Without corporate contracts, Ballmer would have been toast long ago. But happy for him, corporate IT absorbs new innovation only about every 5-6 years, or every 1-2 hardware cycles. Look how many rely on XP. “we’ve always done it that way”, “we know how to fix it when it breaks”, “it’s good enough for now”.
So that leaves Apple to reach the intelligent independent computer users and small business owners. I doubt that’s the majority of the total computer market, but it’s all Apple’s for the taking as long as they don’t let the hubris grow too much or price themselves out of the mainstream.
Ballmer is a sales guy (and nothing else it seems) and sales guys watch the recent and long term sales numbers. When the sales rate of your product are dropping and someone else’s are going up, that is all they obsess about. Ballmer sees the cliff Microsoft is now going over.

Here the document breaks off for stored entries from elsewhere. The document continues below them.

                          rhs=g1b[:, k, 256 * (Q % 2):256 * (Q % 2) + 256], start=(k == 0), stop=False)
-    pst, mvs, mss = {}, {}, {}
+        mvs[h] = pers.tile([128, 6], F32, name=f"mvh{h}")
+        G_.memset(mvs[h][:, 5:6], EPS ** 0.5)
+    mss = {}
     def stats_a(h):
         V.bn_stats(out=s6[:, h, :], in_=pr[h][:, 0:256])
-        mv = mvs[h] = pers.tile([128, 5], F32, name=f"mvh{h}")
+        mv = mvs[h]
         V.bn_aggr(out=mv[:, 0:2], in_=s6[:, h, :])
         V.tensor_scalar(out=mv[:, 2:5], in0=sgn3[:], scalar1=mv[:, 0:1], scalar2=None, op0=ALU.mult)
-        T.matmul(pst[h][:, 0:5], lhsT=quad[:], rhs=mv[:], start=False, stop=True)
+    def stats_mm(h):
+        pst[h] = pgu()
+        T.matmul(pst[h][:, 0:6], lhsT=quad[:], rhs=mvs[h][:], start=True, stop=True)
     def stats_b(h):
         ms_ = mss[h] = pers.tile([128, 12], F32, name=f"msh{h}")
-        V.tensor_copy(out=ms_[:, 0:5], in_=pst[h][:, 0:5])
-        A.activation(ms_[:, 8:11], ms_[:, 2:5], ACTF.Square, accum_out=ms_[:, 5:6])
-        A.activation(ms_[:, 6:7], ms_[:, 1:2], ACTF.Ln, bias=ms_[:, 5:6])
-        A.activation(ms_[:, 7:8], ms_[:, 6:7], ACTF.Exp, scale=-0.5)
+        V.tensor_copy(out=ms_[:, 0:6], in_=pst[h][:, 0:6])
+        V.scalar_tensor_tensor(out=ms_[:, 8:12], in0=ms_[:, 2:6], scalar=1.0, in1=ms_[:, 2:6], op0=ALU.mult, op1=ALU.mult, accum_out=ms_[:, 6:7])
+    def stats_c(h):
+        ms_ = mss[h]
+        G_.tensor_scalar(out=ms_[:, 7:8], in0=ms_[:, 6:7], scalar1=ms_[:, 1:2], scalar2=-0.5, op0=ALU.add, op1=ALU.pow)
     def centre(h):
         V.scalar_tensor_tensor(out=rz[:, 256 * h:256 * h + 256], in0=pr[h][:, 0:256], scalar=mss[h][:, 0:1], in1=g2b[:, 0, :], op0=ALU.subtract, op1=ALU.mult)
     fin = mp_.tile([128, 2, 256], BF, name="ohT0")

As for the rest of Microsoft’s problems, it would take a full decade to create a clear clean OS. Look how long it took Steve Jobs and Apple to transition from the OS9 to the OS X which the iOS is stripped down from. Keep in mind that Steve Jobs spent a lot of time at Next developing the core of OS X.
Microsoft doesn’t have 10 or 20 years to fix this and giving up on the old Windows OS now leaves no reason to stay with Microsoft. If you are switching OS, you would be far ahead of the beta OS’s to just go OS X and most of their customers will be cloud based and OS independent. Mac’s OS X can also run Windows OS so why go with the unknown when all your Apple devices work with your Macs.
Microsoft is Road Kill and will need a few years to publicly acknowledge it.